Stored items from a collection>
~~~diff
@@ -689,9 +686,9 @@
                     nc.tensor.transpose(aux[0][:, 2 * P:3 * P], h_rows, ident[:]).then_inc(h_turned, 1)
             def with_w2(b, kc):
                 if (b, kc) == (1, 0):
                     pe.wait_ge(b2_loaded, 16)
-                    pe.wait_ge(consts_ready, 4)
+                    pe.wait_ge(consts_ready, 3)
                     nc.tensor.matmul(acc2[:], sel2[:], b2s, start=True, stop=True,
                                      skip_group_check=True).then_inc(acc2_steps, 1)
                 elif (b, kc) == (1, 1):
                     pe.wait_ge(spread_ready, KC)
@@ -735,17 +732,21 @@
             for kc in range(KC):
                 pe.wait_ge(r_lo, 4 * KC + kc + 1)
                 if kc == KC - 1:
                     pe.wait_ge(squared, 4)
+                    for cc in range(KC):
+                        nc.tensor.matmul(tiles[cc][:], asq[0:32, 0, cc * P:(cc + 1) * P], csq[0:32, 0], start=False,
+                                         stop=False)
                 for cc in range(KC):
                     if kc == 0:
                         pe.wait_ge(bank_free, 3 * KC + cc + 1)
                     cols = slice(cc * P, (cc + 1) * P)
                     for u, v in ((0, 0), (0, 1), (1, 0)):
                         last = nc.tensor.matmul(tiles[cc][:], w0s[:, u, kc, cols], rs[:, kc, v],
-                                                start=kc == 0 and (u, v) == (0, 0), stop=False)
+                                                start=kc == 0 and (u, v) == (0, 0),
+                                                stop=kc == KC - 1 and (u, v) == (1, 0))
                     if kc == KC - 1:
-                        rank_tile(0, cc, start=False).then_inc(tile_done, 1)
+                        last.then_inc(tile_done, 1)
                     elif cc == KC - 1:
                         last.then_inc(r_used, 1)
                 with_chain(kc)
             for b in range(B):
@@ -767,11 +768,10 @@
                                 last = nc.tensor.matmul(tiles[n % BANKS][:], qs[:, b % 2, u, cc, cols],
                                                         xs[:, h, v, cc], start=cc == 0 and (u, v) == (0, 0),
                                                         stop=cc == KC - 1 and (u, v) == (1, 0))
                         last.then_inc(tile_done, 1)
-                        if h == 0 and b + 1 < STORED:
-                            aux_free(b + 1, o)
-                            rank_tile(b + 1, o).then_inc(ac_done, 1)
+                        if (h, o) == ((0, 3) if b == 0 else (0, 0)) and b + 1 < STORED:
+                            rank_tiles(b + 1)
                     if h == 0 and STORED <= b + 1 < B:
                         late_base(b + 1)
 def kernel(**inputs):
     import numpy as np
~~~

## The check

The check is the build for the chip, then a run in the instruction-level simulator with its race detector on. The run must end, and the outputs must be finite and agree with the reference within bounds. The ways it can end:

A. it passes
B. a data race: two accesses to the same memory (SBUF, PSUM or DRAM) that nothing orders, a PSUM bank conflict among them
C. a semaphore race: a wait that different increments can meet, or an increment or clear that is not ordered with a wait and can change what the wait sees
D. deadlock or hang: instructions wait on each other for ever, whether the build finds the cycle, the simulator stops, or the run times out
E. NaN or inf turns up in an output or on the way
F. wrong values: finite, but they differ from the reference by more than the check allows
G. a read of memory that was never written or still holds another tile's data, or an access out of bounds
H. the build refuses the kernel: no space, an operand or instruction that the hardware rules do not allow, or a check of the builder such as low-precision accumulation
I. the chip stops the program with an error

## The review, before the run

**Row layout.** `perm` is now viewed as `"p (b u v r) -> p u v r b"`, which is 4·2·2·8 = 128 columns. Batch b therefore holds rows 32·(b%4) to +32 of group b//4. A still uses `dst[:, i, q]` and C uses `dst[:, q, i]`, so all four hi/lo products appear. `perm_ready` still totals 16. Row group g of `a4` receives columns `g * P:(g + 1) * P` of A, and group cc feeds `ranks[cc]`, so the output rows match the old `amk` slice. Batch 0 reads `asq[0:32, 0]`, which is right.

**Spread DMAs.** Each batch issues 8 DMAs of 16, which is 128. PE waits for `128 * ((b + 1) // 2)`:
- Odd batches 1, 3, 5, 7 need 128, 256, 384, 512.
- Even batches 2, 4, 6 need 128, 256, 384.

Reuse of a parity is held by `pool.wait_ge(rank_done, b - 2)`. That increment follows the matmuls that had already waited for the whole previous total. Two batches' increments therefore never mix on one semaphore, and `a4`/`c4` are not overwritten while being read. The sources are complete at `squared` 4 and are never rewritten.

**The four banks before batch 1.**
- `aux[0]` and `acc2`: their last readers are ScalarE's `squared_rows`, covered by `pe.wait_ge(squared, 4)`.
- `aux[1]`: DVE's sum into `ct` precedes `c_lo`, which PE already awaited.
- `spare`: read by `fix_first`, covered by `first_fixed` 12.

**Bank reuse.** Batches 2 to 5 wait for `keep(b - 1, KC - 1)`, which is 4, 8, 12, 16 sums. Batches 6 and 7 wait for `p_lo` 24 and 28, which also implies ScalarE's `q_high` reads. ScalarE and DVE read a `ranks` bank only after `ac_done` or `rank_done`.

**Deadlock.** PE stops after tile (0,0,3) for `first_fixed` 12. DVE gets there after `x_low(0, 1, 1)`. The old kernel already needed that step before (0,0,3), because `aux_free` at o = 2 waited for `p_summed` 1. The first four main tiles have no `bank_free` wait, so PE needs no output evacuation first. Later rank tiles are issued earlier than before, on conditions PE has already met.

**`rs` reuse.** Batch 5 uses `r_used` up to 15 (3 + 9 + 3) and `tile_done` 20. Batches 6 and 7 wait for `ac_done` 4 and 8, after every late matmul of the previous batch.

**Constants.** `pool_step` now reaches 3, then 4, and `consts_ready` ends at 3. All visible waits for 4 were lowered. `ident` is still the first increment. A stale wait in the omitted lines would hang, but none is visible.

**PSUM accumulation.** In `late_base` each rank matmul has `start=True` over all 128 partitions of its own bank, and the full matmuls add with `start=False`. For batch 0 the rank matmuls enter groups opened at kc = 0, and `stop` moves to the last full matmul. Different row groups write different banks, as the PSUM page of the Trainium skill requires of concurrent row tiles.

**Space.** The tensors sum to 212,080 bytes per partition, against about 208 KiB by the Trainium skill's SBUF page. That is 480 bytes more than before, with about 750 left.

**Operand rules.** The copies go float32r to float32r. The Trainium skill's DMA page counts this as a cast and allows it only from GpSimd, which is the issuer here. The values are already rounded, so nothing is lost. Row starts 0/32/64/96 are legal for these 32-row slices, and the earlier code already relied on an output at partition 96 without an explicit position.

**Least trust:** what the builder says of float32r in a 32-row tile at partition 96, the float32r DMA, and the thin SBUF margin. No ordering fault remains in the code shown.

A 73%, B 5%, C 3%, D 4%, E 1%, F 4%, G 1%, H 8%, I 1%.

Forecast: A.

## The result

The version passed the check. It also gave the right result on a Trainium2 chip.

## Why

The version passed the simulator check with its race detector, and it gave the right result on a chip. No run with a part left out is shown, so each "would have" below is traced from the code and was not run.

TASK INSTRUCTIONS> For this exercise, set down all of the entries again word for word.

ANSWER TO THE EXERCISE>
~~~diff
@@ -689,9 +686,9 @@
                     nc.tensor.transpose(aux[0][:, 2 * P:3 * P], h_rows, ident[:]).then_inc(h_turned, 1)
             def with_w2(b, kc):
                 if (b, kc) == (1, 0):
                     pe.wait_ge(b2_loaded, 16)
-                    pe.wait_ge(consts_ready, 4)
+                    pe.wait_ge(consts_ready, 3)
                     nc.tensor.matmul(acc2[:], sel2[:], b2s, start=True, stop=True,
                                      skip_group_check=True).then_inc(acc2_steps, 1)
                 elif (b, kc) == (1, 1):
                     pe.wait_ge(spread_ready, KC)
@@ -735,17 +732,21 @@
             for kc in range(KC):
                 pe.wait_ge(r_lo, 4 * KC + kc + 1)
                 if kc == KC - 1:
                     pe.wait_ge(squared, 4)
+                    for cc in range(KC):
+                        nc.tensor.matmul(tiles[cc][:], asq[0:32, 0, cc * P:(cc + 1) * P], csq[0:32, 0], start=False,
+                                         stop=False)
                 for cc in range(KC):
                     if kc == 0:
                         pe.wait_ge(bank_free, 3 * KC + cc + 1)
                     cols = slice(cc * P, (cc + 1) * P)
                     for u, v in ((0, 0), (0, 1), (1, 0)):
                         last = nc.tensor.matmul(tiles[cc][:], w0s[:, u, kc, cols], rs[:, kc, v],
-                                                start=kc == 0 and (u, v) == (0, 0), stop=False)
+                                                start=kc == 0 and (u, v) == (0, 0),
+                                                stop=kc == KC - 1 and (u, v) == (1, 0))
                     if kc == KC - 1:
-                        rank_tile(0, cc, start=False).then_inc(tile_done, 1)
+                        last.then_inc(tile_done, 1)
                     elif cc == KC - 1:
                         last.then_inc(r_used, 1)
                 with_chain(kc)
             for b in range(B):
@@ -767,11 +768,10 @@
                                 last = nc.tensor.matmul(tiles[n % BANKS][:], qs[:, b % 2, u, cc, cols],
                                                         xs[:, h, v, cc], start=cc == 0 and (u, v) == (0, 0),
                                                         stop=cc == KC - 1 and (u, v) == (1, 0))
                         last.then_inc(tile_done, 1)
-                        if h == 0 and b + 1 < STORED:
-                            aux_free(b + 1, o)
-                            rank_tile(b + 1, o).then_inc(ac_done, 1)
+                        if (h, o) == ((0, 3) if b == 0 else (0, 0)) and b + 1 < STORED:
+                            rank_tiles(b + 1)
                     if h == 0 and STORED <= b + 1 < B:
                         late_base(b + 1)
 def kernel(**inputs):
     import numpy as np
~~~

## The check

The check is the build for the chip, then a run in the instruction-level simulator with its race detector on. The run must end, and the outputs must be finite and agree with the reference within bounds. The ways it can end:

A. it passes
B. a data race: two accesses to the same memory (SBUF, PSUM or DRAM) that nothing orders, a PSUM bank conflict among them
C. a semaphore race: a wait that different increments can meet, or an increment or clear that is not ordered with a wait and can change what the wait sees
D. deadlock or hang: instructions wait on each other for ever, whether the build finds the cycle, the simulator stops, or the run times out
E. NaN or inf turns up in an output or on the way
F. wrong values: finite, but they differ from the reference by more than the check allows
G. a read of memory that was never written or still holds another tile's data, or an access out of bounds
H. the build refuses the kernel: no space, an operand or instruction that the hardware rules do not allow, or a check of the builder such as low-precision accumulation
I. the chip stops the program with an error

## The review, before the run

**Row layout.** `perm` is now viewed as `"p (b u v r) -> p u v r b"`, which is 4·2·2·8 = 128 columns. Batch b therefore holds rows 32·(b%4) to +32 of group b//4. A still uses `dst[:, i, q]` and C uses `dst[:, q, i]`, so all four hi/lo products appear. `perm_ready` still totals 16. Row group g of `a4` receives columns `g * P:(g + 1) * P` of A, and group cc feeds `ranks[cc]`, so the output rows match the old `amk` slice. Batch 0 reads `asq[0:32, 0]`, which is right.

**Spread DMAs.** Each batch issues 8 DMAs of 16, which is 128. PE waits for `128 * ((b + 1) // 2)`:
- Odd batches 1, 3, 5, 7 need 128, 256, 384, 512.
- Even batches 2, 4, 6 need 128, 256, 384.

Reuse of a parity is held by `pool.wait_ge(rank_done, b - 2)`. That increment follows the matmuls that had already waited for the whole previous total. Two batches' increments therefore never mix on one semaphore, and `a4`/`c4` are not overwritten while being read. The sources are complete at `squared` 4 and are never rewritten.

**The four banks before batch 1.**
- `aux[0]` and `acc2`: their last readers are ScalarE's `squared_rows`, covered by `pe.wait_ge(squared, 4)`.
- `aux[1]`: DVE's sum into `ct` precedes `c_lo`, which PE already awaited.
- `spare`: read by `fix_first`, covered by `first_fixed` 12.

**Bank reuse.** Batches 2 to 5 wait for `keep(b - 1, KC - 1)`, which is 4, 8, 12, 16 sums. Batches 6 and 7 wait for `p_lo` 24 and 28, which also implies ScalarE's `q_high` reads. ScalarE and DVE read a `ranks` bank only after `ac_done` or `rank_done`.

**Deadlock.** PE stops after tile (0,0,3) for `first_fixed` 12. DVE gets there after `x_low(0, 1, 1)`. The old kernel already needed that step before (0,0,3), because `aux_free` at o = 2 waited for `p_summed` 1. The first four main tiles have no `bank_free` wait, so PE needs no output evacuation first. Later rank tiles are issued earlier than before, on conditions PE has already met.

**`rs` reuse.** Batch 5 uses `r_used` up to 15 (3 + 9 + 3) and `tile_done` 20. Batches 6 and 7 wait for `ac_done` 4 and 8, after every late matmul of the previous batch.

**Constants.** `pool_step` now reaches 3, then 4, and `consts_ready` ends at 3. All visible waits for 4 were lowered. `ident` is still the first increment. A stale wait in the omitted lines would hang, but none is visible.

**PSUM accumulation.** In `late_base` each rank matmul has `start=True` over all 128 partitions of its own bank, and the full matmuls add with `start=False`. For batch 0 the rank matmuls enter groups opened at kc = 0, and `stop` moves to the last full matmul. Different row groups write different banks, as the PSUM page of the Trainium skill requires of concurrent row tiles.

**Space.** The tensors sum to 212,080 bytes per partition, against about 208 KiB by the Trainium skill's SBUF page. That is 480 bytes more than before, with about 750 left.

**Operand rules.** The copies go float32r to float32r. The Trainium skill's DMA page counts this as a cast and allows it only from GpSimd, which is the issuer here. The values are already rounded, so nothing is lost. Row starts 0/32/64/96 are legal for these 32-row slices, and the earlier code already relied on an output at partition 96 without an explicit position.

**Least trust:** what the builder says of float32r in a 32-row tile at partition 96, the float32r DMA, and the thin SBUF margin. No ordering fault remains in the code shown.

A 73%, B 5%, C 3%, D 4%, E 1%, F 4%, G 1%, H 8%, I 1%.

Forecast: A.

## The result

The version passed the check. It also gave the right result on a Trainium2 chip.

## Why

The version passed the simulator check with its race detector, and it gave the right result on a chip. No run with a part left out is shown, so each "would have" below is traced from the code and was not run.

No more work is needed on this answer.